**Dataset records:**
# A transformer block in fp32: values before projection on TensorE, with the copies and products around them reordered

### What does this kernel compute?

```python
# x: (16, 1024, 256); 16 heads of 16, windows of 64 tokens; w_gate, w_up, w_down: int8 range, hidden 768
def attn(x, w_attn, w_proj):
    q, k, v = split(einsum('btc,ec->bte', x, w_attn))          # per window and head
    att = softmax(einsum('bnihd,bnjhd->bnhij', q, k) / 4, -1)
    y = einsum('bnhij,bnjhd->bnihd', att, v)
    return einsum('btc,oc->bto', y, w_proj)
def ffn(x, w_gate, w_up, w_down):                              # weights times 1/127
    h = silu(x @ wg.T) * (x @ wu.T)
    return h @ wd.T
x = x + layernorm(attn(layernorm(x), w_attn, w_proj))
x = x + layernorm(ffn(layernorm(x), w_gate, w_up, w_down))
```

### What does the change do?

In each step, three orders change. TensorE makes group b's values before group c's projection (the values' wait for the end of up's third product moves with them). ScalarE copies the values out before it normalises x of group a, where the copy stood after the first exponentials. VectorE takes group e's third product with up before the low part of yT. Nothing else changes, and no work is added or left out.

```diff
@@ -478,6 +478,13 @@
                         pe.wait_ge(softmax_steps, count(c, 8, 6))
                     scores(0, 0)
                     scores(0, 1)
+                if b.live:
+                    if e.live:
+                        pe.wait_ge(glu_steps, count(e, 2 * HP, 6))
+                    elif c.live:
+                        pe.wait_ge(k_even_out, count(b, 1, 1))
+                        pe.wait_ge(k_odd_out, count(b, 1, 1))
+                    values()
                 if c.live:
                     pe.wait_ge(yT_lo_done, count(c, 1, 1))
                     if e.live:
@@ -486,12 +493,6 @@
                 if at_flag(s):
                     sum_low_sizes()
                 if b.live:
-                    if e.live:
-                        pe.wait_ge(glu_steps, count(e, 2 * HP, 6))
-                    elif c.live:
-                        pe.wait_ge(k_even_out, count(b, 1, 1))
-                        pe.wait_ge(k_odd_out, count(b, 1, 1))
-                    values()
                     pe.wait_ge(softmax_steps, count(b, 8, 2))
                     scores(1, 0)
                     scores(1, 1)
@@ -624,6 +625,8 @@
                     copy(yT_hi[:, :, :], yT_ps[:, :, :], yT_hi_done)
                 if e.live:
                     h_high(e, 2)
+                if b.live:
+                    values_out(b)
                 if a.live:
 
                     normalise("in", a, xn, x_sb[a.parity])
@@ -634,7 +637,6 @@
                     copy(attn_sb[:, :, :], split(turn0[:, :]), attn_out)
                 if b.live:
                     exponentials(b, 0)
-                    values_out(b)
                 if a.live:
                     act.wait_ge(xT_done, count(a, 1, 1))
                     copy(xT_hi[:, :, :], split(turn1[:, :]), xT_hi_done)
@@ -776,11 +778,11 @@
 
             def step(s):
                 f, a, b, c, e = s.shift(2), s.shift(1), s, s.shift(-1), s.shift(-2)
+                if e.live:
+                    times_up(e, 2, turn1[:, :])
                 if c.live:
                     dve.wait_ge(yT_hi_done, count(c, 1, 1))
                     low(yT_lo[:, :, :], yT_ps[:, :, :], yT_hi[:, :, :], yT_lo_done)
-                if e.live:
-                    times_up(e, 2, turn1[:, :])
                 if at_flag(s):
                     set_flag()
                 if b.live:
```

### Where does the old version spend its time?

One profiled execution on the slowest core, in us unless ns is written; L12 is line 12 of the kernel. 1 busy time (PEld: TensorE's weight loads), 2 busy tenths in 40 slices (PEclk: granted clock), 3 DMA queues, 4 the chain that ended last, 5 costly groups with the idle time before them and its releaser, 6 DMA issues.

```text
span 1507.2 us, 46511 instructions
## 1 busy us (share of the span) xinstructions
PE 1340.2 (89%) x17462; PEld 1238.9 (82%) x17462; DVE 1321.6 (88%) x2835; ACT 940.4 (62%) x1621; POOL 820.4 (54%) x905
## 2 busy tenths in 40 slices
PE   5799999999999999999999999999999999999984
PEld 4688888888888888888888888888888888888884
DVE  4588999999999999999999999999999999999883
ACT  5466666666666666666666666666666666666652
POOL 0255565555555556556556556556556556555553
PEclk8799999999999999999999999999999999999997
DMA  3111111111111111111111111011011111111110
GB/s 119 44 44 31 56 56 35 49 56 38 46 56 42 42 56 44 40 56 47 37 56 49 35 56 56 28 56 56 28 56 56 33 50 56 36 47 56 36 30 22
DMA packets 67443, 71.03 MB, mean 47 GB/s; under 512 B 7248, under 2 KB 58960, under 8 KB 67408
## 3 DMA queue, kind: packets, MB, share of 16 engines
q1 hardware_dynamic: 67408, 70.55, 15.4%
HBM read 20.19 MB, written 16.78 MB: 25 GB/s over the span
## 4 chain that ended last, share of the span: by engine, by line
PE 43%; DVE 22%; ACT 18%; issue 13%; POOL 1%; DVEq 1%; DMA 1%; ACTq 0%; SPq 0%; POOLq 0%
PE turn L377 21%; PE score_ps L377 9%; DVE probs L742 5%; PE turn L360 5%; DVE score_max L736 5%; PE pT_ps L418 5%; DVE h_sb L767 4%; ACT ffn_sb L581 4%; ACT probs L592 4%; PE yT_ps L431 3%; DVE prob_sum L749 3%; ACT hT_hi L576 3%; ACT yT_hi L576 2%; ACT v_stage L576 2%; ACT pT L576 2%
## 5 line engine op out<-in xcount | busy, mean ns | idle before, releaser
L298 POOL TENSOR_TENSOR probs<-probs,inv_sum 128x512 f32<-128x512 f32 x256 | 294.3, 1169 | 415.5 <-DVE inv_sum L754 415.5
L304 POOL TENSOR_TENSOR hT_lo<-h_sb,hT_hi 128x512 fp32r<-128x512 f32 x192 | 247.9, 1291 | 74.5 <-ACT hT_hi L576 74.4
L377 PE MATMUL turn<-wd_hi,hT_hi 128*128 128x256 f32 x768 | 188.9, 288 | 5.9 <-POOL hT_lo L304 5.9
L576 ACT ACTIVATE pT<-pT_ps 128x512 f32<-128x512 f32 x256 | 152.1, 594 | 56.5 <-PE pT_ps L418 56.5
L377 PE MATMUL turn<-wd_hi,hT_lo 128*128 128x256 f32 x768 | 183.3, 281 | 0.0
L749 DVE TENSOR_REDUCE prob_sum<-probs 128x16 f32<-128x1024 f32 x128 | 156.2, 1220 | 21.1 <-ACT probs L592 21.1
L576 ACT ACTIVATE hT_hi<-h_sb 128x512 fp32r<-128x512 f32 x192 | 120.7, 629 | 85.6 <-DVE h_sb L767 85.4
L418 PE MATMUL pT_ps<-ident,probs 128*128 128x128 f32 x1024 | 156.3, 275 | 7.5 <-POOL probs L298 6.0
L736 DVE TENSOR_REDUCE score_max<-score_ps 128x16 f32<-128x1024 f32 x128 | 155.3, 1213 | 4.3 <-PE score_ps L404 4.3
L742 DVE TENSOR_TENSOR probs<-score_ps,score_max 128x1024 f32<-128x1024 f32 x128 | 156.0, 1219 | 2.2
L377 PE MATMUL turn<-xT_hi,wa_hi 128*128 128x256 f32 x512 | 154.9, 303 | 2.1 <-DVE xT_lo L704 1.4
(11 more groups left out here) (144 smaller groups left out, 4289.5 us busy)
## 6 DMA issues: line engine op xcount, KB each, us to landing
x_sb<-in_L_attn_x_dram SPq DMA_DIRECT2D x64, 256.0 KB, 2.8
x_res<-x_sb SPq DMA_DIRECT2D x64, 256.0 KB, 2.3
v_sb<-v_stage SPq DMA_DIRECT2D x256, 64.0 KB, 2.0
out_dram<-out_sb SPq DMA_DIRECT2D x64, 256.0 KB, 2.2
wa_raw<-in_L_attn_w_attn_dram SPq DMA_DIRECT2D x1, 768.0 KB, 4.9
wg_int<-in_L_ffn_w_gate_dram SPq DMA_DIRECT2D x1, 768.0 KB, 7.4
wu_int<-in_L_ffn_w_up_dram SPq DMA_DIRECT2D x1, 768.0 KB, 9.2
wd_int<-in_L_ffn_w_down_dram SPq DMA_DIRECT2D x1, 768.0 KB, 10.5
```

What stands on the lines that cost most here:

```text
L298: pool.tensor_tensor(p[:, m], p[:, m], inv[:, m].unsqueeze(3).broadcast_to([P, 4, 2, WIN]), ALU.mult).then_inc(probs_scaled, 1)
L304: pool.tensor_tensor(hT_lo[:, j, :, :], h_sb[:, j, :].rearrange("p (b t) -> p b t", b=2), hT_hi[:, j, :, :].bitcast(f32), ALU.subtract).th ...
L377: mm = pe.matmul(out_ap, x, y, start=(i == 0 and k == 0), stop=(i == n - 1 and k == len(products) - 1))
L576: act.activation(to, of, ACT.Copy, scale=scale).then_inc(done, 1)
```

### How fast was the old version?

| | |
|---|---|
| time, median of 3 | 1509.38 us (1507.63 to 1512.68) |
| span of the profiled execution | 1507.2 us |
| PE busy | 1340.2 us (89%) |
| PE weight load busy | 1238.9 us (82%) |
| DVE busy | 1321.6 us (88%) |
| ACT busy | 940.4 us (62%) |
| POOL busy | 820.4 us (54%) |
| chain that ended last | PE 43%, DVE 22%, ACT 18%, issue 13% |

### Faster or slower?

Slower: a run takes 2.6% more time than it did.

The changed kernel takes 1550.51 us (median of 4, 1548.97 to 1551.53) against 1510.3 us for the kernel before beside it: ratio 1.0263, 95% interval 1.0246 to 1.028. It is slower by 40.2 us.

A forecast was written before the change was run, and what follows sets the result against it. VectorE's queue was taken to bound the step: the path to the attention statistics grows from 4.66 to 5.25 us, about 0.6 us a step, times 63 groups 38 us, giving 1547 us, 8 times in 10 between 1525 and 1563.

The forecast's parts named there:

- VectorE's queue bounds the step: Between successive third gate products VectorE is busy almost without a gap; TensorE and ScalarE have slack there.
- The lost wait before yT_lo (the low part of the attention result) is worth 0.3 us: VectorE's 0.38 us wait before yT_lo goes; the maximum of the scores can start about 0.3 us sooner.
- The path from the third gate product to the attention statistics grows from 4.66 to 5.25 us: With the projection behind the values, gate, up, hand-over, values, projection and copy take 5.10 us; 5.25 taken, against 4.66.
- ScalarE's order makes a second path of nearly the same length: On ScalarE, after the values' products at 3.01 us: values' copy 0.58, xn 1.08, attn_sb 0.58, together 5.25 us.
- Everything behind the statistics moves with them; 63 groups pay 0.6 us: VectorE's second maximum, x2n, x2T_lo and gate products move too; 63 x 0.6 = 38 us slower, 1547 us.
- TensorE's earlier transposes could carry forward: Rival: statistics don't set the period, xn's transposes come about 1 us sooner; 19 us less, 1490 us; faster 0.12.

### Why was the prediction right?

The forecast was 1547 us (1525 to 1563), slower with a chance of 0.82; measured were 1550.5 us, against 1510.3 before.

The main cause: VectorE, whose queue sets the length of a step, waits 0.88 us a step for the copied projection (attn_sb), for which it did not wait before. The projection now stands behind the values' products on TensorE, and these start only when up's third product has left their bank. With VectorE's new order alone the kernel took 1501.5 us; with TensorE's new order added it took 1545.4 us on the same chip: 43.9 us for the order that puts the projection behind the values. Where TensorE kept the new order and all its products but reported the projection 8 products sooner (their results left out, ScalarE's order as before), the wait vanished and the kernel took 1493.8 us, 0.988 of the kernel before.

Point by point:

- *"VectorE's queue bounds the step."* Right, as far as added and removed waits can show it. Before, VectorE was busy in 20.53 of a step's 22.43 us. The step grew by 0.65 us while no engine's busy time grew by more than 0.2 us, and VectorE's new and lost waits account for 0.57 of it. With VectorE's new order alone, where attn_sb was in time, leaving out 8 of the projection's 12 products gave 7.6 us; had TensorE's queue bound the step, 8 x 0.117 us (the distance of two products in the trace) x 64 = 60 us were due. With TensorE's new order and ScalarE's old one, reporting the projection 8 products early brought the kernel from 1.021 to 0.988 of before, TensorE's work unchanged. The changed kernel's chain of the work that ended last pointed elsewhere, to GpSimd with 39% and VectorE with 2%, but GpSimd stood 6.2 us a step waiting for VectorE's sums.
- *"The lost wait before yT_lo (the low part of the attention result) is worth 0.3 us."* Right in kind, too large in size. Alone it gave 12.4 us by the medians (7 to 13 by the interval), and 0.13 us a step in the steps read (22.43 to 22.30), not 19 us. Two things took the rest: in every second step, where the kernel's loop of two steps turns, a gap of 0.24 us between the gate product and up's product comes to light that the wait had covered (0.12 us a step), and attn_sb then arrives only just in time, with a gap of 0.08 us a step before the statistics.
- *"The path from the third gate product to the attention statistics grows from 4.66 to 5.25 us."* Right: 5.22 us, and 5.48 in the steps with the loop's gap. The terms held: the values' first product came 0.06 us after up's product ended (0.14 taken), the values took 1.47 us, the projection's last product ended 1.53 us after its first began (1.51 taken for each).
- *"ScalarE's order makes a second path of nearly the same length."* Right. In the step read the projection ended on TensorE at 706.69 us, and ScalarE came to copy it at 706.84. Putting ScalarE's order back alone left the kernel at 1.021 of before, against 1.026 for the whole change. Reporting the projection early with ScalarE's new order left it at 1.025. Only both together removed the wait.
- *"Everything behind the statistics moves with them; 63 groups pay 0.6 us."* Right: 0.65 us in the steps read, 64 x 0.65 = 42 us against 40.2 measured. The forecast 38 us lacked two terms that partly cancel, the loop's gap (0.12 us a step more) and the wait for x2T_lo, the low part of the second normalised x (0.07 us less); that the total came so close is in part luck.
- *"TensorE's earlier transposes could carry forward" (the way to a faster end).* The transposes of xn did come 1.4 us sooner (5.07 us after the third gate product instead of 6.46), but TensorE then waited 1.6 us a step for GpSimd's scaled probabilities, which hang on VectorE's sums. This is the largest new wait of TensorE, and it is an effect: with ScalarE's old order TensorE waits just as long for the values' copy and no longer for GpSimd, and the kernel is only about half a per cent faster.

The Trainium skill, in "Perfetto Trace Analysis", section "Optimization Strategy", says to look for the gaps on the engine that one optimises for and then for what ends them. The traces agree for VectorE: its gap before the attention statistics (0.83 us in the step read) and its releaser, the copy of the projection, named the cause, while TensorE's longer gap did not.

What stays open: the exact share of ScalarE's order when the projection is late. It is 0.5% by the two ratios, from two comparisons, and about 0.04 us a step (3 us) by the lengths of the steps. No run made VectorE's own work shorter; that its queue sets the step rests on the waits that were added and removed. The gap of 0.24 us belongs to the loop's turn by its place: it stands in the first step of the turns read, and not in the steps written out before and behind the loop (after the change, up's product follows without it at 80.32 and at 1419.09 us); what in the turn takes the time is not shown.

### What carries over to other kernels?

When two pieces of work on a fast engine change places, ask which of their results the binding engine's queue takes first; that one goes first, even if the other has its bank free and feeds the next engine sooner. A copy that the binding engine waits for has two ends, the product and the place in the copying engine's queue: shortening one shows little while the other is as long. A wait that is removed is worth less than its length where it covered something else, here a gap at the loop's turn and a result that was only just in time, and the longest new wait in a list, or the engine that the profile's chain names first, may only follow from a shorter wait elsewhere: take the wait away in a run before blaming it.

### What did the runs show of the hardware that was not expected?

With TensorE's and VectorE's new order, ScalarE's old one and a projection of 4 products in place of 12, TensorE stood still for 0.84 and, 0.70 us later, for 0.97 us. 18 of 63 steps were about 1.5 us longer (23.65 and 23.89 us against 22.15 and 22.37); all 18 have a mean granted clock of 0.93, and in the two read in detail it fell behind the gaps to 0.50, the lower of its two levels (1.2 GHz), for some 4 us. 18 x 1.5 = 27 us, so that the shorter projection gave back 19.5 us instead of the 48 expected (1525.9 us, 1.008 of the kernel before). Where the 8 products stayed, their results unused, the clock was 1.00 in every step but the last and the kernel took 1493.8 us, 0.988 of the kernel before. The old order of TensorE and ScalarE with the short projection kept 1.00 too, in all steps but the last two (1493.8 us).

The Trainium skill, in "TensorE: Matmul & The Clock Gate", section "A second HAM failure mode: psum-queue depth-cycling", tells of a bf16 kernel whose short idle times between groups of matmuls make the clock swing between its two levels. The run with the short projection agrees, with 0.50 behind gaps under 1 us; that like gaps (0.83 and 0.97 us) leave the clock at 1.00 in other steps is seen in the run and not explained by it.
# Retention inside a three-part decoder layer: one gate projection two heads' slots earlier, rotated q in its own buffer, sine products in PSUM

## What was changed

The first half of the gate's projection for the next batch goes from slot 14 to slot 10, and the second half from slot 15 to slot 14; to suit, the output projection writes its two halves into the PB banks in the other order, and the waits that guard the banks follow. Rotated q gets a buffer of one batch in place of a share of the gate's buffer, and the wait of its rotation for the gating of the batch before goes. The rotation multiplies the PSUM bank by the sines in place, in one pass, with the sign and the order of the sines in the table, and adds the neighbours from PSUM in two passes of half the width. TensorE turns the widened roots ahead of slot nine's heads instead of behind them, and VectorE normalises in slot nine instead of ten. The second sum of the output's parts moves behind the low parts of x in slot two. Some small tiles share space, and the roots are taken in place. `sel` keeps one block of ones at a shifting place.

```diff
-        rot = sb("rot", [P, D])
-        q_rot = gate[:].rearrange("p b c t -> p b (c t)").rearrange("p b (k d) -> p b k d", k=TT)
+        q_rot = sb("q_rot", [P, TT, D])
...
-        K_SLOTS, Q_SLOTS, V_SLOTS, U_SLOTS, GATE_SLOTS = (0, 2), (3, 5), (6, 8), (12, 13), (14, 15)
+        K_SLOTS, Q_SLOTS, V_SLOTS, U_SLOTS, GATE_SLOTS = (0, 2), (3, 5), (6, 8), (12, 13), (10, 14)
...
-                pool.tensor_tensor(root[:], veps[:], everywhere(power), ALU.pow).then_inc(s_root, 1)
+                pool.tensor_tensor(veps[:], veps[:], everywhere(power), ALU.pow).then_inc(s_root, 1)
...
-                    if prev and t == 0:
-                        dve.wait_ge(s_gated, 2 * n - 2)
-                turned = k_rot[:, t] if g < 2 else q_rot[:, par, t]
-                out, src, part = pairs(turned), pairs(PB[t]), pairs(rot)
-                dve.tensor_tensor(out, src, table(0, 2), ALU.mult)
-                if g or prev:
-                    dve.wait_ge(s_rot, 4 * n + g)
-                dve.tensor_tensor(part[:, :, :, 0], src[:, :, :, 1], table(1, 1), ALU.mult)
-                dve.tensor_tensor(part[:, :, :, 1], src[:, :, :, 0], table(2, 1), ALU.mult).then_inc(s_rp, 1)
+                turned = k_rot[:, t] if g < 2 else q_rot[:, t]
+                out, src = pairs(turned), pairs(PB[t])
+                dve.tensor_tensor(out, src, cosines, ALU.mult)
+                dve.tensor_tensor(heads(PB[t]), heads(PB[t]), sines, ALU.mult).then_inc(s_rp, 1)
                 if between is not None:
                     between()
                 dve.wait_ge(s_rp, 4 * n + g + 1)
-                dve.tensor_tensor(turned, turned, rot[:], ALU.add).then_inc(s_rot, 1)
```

**Work instructions:** Copy every line above that holds the word "idle".

**Reply:**
One profiled execution on the slowest core, in us unless ns is written; L12 is line 12 of the kernel. 1 busy time (PEld: TensorE's weight loads), 2 busy tenths in 40 slices (PEclk: granted clock), 3 DMA queues, 4 the chain that ended last, 5 costly groups with the idle time before them and its releaser, 6 DMA issues.
## 5 line engine op out<-in xcount | busy, mean ns | idle before, releaser
The Trainium skill, in "TensorE: Matmul & The Clock Gate", section "A second HAM failure mode: psum-queue depth-cycling", tells of a bf16 kernel whose short idle times between groups of matmuls make the clock swing between its two levels. The run with the short projection agrees, with 0.50 behind gaps under 1 us; that like gaps (0.83 and 0.97 us) leave the clock at 1.00 in other steps is seen in the run and not explained by it.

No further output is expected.